Le disque lit sans cesse les données qui défilent sous la tête sélectionnée et transmet cela au contrôleur de disque via les deux lignes ± MFM READ DATA, le contrôleur doit alors détecter — dans ce flot continu — les données d'un secteur particulier. Pour stocker des données sur le disque, le contrôleur bascule à l'instant adéquat la tête sélectionnée en mode écriture via WRITE GATE et envoie les données du secteur à écrire par les deux lignes ± MFM WRITE DATA.

Le BIOS des premiers PC équipés de disque dur proposait une interface logicielle d'accès au disque dur analogue à celle employée pour les disquettes, l'adressage des secteurs du disque se faisait alors en CHS, ce mode d'adressage est resté le plus employé jusqu'au milieu des années 1990, il a alors été remplacé par l'adressage LBA.

Évolutions

Malgré la transformation de l'interface ST-506 par Maxtor en ESDI (pour « Enhanced Small Disk Interface » en anglais) permettant de meilleurs débits (jusqu'à 20,0 Mb/s) la complexité d'un contrôleur de disque séparé et le volumineux câblage ont favorisé la recherche de nouvelles solutions plus compactes comme SASI (en) (devenu SCSI par la suite) puis plus tard Integrated Drive Electronics (« Électronique de contrôle intégrée » en français). Les premiers disques SCSI étaient alors souvent des disques à interface ST-506 accolés à un contrôleur SCSI.
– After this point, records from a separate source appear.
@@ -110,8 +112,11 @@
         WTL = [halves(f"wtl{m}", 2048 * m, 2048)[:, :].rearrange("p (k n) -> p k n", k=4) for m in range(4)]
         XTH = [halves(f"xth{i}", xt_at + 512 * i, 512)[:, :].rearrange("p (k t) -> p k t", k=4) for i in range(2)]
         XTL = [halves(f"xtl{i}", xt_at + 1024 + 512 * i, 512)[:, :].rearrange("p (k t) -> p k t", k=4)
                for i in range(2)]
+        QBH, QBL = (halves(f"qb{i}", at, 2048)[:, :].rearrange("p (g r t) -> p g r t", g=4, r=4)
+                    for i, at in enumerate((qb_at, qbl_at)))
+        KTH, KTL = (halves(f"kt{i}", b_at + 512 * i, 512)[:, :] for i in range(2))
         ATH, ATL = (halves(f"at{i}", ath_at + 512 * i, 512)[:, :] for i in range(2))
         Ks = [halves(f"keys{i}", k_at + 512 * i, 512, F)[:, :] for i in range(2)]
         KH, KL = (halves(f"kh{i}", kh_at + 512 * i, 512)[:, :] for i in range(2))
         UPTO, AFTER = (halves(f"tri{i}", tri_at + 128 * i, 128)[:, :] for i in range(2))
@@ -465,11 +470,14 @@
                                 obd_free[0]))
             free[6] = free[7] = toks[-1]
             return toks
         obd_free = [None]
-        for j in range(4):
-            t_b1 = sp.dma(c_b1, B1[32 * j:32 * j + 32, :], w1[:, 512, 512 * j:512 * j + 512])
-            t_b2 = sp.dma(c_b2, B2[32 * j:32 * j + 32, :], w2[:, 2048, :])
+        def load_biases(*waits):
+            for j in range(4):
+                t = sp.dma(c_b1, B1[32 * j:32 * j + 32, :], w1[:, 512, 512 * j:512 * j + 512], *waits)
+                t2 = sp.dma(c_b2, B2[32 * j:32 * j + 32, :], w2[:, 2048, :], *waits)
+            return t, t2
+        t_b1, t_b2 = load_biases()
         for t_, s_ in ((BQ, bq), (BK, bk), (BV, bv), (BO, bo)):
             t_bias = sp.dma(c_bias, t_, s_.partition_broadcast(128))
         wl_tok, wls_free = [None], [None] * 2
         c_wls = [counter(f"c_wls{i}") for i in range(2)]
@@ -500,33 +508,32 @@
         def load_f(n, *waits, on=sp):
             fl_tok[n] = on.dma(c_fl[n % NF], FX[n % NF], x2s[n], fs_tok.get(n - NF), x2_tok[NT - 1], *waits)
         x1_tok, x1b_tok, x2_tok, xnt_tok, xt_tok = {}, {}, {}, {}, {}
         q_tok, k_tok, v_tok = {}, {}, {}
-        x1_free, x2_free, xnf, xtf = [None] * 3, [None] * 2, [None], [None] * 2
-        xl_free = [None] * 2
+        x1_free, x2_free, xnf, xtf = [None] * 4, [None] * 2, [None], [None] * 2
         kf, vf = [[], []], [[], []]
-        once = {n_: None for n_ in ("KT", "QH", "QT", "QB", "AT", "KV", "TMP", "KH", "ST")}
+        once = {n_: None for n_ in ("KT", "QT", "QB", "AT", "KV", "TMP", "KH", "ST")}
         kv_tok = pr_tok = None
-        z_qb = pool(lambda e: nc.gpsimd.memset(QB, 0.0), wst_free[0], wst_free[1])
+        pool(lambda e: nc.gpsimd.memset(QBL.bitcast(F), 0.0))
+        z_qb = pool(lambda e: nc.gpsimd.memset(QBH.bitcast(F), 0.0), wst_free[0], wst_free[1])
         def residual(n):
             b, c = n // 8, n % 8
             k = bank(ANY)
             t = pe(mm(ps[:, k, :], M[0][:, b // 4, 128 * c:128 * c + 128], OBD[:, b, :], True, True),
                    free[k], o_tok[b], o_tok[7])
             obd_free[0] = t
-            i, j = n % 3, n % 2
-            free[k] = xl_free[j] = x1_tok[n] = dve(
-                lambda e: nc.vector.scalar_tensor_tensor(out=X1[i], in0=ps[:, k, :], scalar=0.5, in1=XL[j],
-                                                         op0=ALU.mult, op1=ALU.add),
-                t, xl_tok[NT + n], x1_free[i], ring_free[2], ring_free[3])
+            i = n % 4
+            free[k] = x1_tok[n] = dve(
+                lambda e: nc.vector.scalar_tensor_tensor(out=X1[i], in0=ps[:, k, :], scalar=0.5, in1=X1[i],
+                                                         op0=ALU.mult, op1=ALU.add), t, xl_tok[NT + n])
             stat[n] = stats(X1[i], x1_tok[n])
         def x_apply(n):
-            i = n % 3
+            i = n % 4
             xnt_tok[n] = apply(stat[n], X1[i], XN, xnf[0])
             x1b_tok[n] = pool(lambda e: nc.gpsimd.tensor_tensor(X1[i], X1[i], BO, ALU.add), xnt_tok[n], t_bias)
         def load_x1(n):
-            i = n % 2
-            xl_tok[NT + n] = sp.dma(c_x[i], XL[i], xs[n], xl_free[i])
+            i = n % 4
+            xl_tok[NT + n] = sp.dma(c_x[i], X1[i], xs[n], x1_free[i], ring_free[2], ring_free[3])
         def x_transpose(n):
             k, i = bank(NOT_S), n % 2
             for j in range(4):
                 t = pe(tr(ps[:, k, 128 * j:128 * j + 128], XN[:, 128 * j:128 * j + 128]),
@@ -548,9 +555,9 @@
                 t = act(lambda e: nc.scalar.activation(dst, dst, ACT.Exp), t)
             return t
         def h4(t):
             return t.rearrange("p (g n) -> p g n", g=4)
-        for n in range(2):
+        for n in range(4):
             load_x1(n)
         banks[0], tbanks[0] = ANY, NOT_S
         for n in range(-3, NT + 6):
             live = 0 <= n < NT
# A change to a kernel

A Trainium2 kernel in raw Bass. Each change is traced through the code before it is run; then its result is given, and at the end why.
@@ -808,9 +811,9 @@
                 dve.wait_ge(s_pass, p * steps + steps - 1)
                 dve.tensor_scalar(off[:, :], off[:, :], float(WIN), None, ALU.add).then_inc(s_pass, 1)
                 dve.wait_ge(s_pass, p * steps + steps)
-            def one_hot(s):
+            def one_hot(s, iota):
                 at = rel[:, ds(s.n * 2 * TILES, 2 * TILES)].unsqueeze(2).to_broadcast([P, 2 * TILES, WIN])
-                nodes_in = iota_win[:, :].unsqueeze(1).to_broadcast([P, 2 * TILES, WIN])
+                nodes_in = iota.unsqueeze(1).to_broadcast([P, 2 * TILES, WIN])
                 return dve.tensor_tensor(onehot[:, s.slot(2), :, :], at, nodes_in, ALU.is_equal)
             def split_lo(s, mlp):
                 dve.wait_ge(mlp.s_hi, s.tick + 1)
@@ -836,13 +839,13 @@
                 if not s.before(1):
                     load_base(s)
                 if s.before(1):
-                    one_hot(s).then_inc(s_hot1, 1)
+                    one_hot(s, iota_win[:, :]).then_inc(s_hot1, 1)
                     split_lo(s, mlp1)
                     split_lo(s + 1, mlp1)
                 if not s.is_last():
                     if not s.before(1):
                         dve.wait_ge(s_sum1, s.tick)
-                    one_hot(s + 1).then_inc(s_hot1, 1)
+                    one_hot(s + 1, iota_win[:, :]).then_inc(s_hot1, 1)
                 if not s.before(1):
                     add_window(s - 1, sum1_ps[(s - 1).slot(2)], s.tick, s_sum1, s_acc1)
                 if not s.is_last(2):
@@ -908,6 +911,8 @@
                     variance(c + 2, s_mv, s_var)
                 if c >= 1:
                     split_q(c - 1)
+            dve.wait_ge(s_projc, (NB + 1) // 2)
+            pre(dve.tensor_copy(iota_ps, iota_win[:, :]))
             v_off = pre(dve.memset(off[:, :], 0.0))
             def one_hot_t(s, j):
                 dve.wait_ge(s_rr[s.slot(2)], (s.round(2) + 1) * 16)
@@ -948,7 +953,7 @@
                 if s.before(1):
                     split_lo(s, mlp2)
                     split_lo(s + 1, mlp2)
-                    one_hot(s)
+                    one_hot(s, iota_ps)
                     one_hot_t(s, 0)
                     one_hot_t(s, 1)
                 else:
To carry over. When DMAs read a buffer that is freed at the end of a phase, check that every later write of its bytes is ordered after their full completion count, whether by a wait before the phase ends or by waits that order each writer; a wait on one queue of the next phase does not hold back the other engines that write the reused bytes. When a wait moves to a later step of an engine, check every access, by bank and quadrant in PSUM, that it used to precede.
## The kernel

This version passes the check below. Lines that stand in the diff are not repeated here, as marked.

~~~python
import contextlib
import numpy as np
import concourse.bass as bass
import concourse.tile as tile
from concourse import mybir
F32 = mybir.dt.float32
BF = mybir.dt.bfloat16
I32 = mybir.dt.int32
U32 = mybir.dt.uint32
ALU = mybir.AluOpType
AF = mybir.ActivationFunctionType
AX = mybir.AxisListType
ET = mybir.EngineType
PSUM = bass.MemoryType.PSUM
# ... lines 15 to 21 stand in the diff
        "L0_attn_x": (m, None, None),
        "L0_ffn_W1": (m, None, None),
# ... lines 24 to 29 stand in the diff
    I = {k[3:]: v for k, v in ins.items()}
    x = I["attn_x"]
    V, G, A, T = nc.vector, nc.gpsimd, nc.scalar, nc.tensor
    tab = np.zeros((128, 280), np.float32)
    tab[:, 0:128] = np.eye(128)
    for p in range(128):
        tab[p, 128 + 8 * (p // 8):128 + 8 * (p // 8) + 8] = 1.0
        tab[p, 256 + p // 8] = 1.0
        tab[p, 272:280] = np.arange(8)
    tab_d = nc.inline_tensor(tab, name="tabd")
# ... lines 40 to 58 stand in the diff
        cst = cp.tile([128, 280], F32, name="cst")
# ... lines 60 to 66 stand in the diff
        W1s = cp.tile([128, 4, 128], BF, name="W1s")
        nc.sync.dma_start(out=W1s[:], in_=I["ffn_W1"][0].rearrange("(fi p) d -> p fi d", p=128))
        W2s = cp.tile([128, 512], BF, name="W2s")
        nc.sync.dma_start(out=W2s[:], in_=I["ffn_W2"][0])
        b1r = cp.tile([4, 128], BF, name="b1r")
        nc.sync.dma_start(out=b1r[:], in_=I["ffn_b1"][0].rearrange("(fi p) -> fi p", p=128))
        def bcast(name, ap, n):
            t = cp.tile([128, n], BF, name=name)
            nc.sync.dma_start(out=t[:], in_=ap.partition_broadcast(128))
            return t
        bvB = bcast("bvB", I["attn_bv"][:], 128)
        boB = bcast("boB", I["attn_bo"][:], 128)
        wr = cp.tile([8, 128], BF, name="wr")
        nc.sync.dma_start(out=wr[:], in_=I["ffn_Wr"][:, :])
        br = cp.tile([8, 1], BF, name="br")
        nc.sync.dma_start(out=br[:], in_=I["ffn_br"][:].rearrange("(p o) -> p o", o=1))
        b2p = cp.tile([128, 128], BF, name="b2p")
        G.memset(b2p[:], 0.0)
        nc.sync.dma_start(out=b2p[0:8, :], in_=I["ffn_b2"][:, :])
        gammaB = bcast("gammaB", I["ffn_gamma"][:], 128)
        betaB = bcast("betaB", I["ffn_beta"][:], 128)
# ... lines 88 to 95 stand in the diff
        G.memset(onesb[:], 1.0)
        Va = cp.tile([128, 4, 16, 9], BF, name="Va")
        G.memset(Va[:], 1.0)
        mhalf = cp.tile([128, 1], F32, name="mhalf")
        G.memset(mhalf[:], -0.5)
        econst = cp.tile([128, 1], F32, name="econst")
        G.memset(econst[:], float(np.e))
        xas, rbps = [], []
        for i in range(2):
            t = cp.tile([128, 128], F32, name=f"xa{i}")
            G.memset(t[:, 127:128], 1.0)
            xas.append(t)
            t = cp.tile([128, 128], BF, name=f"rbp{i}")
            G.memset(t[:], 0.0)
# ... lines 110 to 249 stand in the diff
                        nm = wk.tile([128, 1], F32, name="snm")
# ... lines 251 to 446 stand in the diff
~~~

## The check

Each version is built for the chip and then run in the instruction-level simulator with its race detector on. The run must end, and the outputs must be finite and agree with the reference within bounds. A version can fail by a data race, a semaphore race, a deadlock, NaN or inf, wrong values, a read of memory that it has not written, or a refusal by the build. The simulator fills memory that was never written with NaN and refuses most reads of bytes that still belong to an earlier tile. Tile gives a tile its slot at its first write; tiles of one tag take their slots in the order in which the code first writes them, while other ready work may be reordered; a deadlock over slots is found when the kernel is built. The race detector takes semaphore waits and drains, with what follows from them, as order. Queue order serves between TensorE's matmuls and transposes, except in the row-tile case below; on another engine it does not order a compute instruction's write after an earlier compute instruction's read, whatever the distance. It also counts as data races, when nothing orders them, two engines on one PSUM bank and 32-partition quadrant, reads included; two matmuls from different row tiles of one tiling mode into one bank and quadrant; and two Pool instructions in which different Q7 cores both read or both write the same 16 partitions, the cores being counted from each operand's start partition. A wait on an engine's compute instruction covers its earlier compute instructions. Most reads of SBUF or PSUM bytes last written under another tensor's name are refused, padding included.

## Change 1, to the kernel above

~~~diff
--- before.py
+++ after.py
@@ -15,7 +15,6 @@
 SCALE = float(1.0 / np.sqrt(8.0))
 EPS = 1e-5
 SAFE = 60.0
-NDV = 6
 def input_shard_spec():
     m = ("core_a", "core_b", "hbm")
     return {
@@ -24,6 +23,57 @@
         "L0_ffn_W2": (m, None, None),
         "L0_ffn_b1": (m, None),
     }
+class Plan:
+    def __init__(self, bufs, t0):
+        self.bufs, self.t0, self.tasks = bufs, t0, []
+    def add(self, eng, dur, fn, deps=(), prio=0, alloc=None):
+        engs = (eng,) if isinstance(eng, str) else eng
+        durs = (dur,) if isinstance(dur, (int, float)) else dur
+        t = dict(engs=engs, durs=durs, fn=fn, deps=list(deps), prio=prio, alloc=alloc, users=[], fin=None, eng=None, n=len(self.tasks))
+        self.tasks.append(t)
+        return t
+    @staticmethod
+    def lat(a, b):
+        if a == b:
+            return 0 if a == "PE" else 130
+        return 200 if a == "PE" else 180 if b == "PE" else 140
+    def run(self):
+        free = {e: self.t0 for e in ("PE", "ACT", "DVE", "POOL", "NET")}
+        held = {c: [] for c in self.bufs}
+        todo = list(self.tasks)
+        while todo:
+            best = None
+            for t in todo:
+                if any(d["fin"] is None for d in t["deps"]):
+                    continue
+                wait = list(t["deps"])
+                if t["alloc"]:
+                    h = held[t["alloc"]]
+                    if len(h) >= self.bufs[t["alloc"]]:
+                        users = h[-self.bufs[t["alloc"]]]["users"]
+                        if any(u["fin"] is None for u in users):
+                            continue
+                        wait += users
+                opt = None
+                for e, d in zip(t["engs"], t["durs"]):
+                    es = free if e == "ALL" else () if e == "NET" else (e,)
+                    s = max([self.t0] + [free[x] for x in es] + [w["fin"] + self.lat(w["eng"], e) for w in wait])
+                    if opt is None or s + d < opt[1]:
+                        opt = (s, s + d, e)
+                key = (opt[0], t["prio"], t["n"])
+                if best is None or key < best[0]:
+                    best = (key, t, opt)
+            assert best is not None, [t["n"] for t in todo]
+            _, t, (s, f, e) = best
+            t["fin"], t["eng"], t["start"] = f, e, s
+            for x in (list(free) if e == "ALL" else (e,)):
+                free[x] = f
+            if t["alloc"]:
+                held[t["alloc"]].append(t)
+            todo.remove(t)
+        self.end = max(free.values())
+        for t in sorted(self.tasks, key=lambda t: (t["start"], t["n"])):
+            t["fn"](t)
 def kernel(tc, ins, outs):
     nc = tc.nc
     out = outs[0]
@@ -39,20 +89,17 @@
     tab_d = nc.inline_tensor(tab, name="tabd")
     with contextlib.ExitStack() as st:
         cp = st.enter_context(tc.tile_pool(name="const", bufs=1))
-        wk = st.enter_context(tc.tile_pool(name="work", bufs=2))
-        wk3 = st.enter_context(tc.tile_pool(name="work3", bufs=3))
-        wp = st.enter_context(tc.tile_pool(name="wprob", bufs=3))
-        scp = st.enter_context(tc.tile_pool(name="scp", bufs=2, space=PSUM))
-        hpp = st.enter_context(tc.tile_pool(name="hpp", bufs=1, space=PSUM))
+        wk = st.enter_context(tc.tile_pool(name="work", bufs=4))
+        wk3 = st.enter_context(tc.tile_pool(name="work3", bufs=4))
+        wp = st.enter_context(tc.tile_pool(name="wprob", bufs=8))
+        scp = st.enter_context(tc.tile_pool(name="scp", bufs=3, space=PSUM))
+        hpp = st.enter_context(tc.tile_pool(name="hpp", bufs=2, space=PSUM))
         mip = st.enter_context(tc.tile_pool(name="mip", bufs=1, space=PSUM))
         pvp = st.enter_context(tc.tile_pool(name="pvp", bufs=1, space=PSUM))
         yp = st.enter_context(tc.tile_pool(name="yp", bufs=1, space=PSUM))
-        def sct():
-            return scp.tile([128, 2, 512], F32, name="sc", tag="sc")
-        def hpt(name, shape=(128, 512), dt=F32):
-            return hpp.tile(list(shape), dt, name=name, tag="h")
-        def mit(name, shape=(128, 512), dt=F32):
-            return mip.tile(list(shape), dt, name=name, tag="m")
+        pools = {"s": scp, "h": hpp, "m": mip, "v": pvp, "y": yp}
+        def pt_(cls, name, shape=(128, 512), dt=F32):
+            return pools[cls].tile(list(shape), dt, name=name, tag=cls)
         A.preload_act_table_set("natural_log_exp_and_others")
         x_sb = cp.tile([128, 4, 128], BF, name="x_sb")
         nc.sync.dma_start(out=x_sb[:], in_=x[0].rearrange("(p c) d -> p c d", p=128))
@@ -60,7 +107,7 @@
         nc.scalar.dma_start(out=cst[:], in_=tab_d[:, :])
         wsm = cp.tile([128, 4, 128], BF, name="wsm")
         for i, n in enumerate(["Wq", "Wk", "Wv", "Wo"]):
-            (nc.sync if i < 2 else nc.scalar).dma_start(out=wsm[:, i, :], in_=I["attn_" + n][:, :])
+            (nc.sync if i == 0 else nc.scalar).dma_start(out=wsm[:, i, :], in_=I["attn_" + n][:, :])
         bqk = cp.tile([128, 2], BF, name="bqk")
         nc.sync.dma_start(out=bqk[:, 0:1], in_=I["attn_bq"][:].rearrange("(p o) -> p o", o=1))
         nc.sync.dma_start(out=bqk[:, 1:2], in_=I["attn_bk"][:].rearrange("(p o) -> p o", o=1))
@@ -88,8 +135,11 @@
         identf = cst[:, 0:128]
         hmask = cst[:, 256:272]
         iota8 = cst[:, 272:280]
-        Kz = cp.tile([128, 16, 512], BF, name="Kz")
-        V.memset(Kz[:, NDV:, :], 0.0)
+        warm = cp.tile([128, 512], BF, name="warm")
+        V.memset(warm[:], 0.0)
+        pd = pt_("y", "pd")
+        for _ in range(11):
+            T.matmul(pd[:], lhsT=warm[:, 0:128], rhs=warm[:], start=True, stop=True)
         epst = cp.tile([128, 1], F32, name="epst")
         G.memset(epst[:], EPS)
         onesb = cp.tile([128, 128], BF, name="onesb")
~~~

À la fin des années 1980, les deux solutions avaient suffisamment progressé pour proposer des disques à interface native extrêmement compacts, IDE et ses évolutions restèrent le standard sur les PC jusqu'à l'arrivée de SATA vers 2003. SCSI grâce à une logique très évoluée intégrée dans le contrôleur du disque dur est depuis toujours restée une solution haut de gamme.

Anecdotes

Les disques ST-506 et ST-412, pouvaient se retrouver avec les feutres des têtes de lecture "collés" sur les plateaux par polymérisation, lorsque le disque dur n'était pas utilisé pendant une longue période. Dans ce cas, il ne démarrait pas. C'est pour cela que le constructeur avait volontairement prévu sous le bloc disque, un trou à travers le PCB pour accéder à l'axe du moteur des plateaux. Par ce trou on observe l'écrou qui permettait de débloquer (avec douceur) les plateaux via une clef à pipe.

Aujourd'hui, une bonne partie de ces disques ayant eu un usage normal, fonctionnent encore.